◆ **AIM OF THE EXERCISE**
Up through the line that contains "them, about +25.", retype the entries exactly, beginning at the very first line.

*** MATERIAL TO PROCESS ***

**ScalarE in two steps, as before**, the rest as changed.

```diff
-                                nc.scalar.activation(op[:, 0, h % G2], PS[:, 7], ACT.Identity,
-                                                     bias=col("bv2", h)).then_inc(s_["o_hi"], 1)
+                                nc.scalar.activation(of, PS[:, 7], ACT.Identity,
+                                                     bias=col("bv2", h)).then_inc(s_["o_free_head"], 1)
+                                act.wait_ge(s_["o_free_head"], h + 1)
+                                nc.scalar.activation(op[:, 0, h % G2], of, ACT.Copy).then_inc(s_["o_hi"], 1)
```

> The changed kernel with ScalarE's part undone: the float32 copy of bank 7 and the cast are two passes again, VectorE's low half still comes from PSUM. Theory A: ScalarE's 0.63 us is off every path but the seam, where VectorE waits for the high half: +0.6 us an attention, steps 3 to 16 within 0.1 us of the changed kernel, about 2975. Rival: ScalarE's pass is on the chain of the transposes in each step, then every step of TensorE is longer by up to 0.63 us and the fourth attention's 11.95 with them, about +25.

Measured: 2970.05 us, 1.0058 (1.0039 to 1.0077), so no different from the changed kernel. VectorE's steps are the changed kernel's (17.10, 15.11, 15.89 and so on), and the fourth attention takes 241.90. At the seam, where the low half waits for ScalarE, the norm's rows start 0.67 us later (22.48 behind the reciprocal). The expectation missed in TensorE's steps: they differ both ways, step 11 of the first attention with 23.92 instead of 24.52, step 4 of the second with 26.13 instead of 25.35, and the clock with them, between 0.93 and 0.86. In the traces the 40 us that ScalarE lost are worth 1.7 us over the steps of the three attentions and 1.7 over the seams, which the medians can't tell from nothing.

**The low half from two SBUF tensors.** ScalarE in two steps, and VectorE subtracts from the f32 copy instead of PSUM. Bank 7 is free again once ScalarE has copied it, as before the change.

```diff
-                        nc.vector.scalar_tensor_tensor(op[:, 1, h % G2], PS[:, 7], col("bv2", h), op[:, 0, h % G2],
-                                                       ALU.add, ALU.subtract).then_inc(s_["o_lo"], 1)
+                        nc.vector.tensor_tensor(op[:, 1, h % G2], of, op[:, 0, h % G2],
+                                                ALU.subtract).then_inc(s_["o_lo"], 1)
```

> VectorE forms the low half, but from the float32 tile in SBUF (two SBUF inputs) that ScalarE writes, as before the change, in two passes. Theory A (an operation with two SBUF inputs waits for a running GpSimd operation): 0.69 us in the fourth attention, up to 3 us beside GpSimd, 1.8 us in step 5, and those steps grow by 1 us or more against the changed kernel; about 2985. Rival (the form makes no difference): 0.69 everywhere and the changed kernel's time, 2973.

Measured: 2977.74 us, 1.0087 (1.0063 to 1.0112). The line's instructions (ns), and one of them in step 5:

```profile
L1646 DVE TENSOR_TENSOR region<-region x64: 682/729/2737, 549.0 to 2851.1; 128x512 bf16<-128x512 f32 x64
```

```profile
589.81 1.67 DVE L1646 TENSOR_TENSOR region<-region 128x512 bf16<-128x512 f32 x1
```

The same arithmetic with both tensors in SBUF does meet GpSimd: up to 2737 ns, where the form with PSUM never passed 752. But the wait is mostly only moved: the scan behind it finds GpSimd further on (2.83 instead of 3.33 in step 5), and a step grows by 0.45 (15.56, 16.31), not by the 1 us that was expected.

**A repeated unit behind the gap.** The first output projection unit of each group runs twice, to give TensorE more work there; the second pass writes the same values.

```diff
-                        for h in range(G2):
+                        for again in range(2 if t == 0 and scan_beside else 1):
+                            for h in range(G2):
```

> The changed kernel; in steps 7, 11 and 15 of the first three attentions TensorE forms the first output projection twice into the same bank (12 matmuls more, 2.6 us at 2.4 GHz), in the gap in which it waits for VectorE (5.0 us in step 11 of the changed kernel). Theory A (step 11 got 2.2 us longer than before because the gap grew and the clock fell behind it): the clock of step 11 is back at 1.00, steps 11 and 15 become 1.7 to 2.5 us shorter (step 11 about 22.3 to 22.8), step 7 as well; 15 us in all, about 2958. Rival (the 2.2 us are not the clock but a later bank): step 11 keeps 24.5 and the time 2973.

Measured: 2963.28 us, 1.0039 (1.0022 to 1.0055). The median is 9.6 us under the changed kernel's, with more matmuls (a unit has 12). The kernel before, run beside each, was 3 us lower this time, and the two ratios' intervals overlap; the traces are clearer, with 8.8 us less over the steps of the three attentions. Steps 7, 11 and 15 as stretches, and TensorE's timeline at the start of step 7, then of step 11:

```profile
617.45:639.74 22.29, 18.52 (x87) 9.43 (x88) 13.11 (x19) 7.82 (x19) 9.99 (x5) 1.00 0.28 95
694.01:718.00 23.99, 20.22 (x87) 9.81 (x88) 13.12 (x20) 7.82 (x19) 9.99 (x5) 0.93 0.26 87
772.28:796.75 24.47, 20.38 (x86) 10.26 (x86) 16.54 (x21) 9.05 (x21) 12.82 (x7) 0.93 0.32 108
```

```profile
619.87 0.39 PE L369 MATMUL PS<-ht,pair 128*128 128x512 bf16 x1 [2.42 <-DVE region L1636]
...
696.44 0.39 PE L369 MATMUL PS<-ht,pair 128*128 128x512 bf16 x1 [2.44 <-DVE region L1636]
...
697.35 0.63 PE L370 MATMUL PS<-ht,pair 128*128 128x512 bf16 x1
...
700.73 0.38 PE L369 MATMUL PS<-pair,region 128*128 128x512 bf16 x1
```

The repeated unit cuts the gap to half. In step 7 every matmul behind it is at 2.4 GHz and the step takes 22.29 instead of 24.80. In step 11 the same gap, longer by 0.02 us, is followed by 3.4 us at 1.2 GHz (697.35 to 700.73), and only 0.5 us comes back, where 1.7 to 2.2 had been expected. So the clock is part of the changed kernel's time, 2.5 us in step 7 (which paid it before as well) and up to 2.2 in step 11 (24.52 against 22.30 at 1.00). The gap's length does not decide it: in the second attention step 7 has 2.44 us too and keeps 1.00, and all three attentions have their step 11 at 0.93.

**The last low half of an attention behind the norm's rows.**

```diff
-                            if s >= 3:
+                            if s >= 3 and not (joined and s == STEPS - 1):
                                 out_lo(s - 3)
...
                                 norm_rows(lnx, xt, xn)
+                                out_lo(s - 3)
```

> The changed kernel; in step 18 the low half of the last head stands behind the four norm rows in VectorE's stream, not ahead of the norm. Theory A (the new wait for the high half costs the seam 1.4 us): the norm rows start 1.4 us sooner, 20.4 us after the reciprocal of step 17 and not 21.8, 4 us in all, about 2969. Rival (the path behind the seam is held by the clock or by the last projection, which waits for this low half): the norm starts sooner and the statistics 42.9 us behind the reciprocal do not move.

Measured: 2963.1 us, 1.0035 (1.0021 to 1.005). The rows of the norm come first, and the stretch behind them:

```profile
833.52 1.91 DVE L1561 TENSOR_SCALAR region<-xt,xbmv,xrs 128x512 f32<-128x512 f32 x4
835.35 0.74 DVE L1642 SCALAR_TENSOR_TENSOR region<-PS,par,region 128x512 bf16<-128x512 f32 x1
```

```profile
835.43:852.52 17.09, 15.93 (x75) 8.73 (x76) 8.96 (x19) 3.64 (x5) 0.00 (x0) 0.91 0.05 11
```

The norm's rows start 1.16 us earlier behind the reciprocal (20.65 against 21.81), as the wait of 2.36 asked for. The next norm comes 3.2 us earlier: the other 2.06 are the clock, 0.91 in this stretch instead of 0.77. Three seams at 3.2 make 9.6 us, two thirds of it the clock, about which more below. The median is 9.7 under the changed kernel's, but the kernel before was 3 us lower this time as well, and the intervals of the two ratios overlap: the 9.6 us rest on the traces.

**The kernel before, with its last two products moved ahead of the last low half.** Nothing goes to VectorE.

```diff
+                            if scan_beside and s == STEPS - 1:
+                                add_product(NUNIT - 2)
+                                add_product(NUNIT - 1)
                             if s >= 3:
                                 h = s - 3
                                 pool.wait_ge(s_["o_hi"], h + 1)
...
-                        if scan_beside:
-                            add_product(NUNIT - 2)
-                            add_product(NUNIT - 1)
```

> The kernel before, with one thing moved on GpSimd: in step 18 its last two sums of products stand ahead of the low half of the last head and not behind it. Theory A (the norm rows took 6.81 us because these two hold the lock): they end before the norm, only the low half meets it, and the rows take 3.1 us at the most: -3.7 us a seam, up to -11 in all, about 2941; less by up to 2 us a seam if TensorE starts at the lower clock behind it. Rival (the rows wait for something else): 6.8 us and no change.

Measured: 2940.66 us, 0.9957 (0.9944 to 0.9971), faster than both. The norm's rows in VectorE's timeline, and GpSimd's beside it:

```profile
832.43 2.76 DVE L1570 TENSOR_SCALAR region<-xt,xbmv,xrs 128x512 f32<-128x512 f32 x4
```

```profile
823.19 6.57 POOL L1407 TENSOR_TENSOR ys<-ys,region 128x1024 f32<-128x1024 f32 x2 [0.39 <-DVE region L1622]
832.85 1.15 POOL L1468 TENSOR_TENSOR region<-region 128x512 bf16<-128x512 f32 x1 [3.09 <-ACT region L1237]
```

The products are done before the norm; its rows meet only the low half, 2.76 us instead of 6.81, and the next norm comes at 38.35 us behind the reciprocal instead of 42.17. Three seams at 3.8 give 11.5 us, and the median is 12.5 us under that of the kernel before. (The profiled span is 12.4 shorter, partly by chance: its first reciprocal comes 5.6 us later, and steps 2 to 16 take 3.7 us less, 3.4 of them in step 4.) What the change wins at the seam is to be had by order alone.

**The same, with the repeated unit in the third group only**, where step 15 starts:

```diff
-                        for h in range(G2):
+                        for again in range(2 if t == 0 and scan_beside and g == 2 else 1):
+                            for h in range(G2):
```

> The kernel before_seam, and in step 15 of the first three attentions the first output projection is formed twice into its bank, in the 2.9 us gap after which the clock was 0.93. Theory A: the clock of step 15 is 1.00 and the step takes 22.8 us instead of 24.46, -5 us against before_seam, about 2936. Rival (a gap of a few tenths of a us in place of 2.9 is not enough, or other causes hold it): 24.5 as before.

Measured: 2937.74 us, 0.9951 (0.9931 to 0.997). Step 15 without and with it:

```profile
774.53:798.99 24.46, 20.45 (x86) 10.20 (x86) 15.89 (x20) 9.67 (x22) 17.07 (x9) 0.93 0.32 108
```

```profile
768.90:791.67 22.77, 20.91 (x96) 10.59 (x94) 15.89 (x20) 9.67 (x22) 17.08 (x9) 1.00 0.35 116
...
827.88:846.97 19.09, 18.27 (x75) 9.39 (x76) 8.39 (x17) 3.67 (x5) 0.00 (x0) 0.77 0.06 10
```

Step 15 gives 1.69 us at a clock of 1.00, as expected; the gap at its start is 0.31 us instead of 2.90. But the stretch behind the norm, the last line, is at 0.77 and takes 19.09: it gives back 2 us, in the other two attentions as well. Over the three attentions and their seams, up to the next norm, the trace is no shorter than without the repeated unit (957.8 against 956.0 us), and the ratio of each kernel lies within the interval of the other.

***

◆ **WRITTEN SOLUTION**
**ScalarE in two steps, as before**, the rest as changed.

```diff
-                                nc.scalar.activation(op[:, 0, h % G2], PS[:, 7], ACT.Identity,
-                                                     bias=col("bv2", h)).then_inc(s_["o_hi"], 1)
+                                nc.scalar.activation(of, PS[:, 7], ACT.Identity,
+                                                     bias=col("bv2", h)).then_inc(s_["o_free_head"], 1)
+                                act.wait_ge(s_["o_free_head"], h + 1)
+                                nc.scalar.activation(op[:, 0, h % G2], of, ACT.Copy).then_inc(s_["o_hi"], 1)
```

> The changed kernel with ScalarE's part undone: the float32 copy of bank 7 and the cast are two passes again, VectorE's low half still comes from PSUM. Theory A: ScalarE's 0.63 us is off every path but the seam, where VectorE waits for the high half: +0.6 us an attention, steps 3 to 16 within 0.1 us of the changed kernel, about 2975. Rival: ScalarE's pass is on the chain of the transposes in each step, then every step of TensorE is longer by up to 0.63 us and the fourth attention's 11.95 with them, about +25.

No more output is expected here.